Die Europäische Kommission stellt bei ihrer Bewertung des Fusionsvorhabens aus Sicht des BUGLAS völlig zu Recht auf die Frage ab, welche negativen Auswirkungen auf den Wettbewerb aus dem Zusammenschluss von Vodafone und Unitymedia zu erwarten sind. "Hier dürfte zunächst ein Verdrängungswettbewerb entstehen, bei dem über Einkaufs- und Vermarktungsmacht und entsprechende Skaleneffekte kleinere Anbieter aus dem Markt aussteigen müssen, weil sie den Preiswettbewerb nicht mitgehen können“, prognostiziert Heer. „Was den Verbraucher kurzfristig vielleicht freuen mag, wird sich aber spätestens bereits mittelfristig als Bumerang erweisen, wenn mangels entsprechendem Innovationsdruck die notwendigen Investitionen in FttB/H-Netze unterbleiben und somit die Grundlagen für 5G und Gigabit-Konnektivität nicht gelegt werden."

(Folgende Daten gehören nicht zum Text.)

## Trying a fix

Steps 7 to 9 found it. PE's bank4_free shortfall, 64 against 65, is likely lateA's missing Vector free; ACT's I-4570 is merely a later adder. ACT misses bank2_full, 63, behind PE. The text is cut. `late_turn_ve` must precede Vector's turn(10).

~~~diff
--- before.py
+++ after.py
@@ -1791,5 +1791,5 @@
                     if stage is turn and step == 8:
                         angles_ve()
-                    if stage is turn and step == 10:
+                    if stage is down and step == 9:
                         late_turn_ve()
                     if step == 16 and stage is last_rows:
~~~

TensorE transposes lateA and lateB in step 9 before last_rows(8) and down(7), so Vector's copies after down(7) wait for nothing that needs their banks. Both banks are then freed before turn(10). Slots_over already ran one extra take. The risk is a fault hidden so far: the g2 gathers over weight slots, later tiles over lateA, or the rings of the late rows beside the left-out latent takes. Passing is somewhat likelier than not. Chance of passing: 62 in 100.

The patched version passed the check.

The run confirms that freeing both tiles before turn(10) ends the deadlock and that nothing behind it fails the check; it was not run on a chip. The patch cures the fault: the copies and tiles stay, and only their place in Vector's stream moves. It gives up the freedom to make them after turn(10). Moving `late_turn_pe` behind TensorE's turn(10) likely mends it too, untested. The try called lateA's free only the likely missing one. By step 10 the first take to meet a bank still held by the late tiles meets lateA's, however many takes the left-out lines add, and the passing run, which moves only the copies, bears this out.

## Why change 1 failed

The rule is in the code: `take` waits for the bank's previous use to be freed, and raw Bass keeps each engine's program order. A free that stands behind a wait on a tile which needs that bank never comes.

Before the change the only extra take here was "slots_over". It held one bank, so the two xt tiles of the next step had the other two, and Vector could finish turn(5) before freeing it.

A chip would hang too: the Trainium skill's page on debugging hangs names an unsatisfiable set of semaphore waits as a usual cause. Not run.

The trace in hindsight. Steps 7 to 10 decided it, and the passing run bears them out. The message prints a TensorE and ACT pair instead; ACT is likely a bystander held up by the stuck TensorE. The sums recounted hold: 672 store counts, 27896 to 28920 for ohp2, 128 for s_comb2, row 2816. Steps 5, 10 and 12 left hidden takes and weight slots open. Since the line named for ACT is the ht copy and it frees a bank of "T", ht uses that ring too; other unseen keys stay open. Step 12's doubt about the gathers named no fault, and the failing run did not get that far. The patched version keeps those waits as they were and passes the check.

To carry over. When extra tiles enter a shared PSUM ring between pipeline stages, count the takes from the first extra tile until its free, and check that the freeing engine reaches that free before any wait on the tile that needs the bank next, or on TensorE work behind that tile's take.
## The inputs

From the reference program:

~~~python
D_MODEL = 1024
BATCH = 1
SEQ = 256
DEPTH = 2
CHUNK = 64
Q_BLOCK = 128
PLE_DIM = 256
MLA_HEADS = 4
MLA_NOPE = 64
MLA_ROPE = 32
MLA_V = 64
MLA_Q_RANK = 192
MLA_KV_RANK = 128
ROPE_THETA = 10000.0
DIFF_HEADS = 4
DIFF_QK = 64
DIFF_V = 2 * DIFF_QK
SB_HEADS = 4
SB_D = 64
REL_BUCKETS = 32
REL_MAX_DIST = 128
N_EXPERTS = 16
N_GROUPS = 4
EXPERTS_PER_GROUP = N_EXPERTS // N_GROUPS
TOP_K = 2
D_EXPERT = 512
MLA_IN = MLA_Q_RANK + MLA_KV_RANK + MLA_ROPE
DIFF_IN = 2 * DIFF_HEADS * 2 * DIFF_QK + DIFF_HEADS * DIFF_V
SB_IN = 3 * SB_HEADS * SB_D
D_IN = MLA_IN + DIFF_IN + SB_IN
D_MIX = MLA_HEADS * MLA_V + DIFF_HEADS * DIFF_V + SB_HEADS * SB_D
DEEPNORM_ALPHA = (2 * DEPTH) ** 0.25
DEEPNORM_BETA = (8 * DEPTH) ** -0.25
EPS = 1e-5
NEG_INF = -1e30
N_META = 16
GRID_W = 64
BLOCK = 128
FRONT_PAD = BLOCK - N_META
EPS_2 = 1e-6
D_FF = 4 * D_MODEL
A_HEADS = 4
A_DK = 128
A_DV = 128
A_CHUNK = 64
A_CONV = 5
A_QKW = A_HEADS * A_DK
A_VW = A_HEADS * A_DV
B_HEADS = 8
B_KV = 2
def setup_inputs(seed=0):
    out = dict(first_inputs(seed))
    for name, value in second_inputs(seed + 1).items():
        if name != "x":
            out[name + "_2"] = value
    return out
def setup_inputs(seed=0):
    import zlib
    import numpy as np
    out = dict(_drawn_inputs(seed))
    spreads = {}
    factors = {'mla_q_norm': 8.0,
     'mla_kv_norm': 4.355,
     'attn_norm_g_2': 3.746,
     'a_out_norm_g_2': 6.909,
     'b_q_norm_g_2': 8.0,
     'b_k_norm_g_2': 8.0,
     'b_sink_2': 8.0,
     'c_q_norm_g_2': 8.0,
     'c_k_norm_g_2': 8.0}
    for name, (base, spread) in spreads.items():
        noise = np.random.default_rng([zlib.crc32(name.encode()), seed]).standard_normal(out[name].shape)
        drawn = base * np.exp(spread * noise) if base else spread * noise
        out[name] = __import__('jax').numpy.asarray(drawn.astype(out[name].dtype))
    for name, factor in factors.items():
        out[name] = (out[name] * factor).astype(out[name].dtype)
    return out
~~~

"Vor dem Hintergrund all dessen ist die beabsichtigte Fusion von Vodafone und Unitymedia nicht genehmigungsfähig", fasst der BUGLAS-Geschäftsführer die Bewertung des Glasfaserverbands zusammen. "Die abzusehenden Wettbewerbsverzerrungen und Nachteile für die Verbraucher lassen sich durch eventuelle Effizienzgewinne des Zusammengehens der beiden Unternehmen nicht rechtfertigen."